Health & Medicine

First H6N1 Bird Flu Case Identified in Taiwanese Woman

Benita Matilda
First Posted: Nov 14, 2013 01:54 AM EST

The first human case of H6N1 bird flu has been identified in a 20-year-old Taiwanese woman, according to news reports.

Scientists are baffled at the appearance of this strain of bird flu in humans as it was earlier believed that H6N1 could not infect humans. Officials are calling for immediate identification of the flu strains in infected people before it spreads.

This case was reported in June by the officials but this is the first detailed report of the H6N1 patient.

The victim was admitted in May with flu like symptoms that included fever, cough and shortness of breath. She was treated with Tamiflu (oseltamivir) and since she responded well to the treatment she was released.

But when the doctors examined the reports of the throat swabs tested at Taiwan's Centres for Disease Control, they identified an unclassified subtype of influenza A virus. With the help of genome sequencing they soon concluded that the virus was of new avain origin called H6N1, similar to what is seen in chickens. This virus is commonly found in birds. This is the first human case of H6N1.

"A genetic analysis of the H6N1 virus identified in a 20-year-old woman shows a virus that has evolved the ability to target a receptor called SAα-2,6 found in the human upper respiratory tract, potentially enabling adaptation of the virus to human cells ", explains  Dr Ho-Sheng Wu from the Centres for Disease Control in Taiwan.

The scientists have no strong evidence that the flu strain H6N1 can spread between humans.

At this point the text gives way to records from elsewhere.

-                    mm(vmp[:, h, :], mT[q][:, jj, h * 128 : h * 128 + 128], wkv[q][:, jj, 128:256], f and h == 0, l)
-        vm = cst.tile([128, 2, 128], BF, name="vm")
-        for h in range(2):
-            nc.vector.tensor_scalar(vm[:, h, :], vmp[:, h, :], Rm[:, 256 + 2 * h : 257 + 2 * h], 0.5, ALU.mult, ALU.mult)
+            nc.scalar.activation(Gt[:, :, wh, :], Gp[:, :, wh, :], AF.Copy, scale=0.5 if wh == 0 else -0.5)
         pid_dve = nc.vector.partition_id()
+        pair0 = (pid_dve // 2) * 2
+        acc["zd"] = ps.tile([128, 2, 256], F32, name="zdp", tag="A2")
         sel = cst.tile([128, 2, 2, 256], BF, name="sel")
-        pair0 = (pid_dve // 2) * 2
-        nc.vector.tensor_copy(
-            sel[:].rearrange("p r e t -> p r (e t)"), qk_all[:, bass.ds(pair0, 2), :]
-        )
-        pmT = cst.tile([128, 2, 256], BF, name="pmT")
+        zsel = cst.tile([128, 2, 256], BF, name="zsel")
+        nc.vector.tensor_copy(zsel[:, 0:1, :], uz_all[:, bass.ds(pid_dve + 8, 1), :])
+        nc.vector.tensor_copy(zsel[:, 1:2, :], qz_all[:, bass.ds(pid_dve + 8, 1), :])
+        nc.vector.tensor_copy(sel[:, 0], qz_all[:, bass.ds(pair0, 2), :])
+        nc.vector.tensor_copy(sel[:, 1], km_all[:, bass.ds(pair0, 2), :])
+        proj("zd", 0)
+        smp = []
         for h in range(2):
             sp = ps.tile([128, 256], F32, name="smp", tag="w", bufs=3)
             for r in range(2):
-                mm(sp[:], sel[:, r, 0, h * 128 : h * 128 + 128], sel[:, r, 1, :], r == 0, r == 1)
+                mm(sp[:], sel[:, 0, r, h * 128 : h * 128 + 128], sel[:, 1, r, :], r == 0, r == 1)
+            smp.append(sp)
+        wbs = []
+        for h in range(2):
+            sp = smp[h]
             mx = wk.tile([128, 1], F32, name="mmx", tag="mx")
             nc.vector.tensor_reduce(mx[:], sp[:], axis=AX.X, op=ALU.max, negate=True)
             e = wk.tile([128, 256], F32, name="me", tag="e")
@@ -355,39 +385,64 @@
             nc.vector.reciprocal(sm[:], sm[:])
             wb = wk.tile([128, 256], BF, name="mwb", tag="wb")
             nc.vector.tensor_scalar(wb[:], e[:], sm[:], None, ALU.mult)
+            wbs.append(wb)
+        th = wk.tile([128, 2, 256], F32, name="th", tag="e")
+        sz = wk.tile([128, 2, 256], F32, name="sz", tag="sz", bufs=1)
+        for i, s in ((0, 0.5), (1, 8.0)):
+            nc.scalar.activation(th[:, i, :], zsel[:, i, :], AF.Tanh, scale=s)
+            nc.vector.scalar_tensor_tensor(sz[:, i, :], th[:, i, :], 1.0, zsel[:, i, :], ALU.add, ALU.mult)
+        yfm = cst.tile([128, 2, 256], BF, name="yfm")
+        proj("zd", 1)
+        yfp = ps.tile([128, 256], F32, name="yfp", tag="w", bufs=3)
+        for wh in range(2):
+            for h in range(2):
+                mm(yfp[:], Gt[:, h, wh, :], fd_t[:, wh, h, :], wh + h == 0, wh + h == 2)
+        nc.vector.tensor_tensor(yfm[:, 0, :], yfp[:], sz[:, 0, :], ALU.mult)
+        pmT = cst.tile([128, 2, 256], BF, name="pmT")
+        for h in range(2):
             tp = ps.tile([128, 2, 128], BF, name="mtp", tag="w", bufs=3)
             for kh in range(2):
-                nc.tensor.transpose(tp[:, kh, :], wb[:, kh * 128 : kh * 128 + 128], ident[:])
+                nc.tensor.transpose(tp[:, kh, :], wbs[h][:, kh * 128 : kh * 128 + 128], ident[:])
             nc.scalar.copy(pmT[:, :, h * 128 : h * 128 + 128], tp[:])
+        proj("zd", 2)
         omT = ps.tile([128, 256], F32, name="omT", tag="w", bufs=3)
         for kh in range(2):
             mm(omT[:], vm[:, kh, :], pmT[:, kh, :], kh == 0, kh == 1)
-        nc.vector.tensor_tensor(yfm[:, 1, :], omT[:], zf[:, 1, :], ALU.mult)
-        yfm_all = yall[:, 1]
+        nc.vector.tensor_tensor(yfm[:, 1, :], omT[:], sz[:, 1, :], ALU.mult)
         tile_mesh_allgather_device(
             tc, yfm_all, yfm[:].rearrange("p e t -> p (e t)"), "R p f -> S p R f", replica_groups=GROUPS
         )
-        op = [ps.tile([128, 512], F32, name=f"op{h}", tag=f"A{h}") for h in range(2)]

The time when the woman was identified with the virus H6N1, there were other 125 cases of flu reported in Taiwan but none of them were caused by H6N1. Apart from this, the researchers also identified 36 other people who had come in contact with the patient after she contracted the virus, but none of them tested positive for the H6N1 flu strain, reports LiveScience.

The young woman was working in a deli and has no direct contact with live birds. So the researchers are unable to decode the mystery of how the woman became infected with the virus.

 It was in 1996 when the first bird flu strain H5N1 triggered a pandemic in China. Since then the progress of the virus has been under constant watch. It has caused around 360 deaths worldwide. Later in April of this year, the latest infection of H7N9 bird flu virus was reported in China that sickened 139 people and killed 45, reports the World Health Organization.

The researchers are conducting further investigations to identify the potential threat the emerging virus can have. They are also trying to understand the spread of this virus from animals to people.

The study will be documented in the Nov. 14 issue of the journal The Lancet Respiratory Medicine.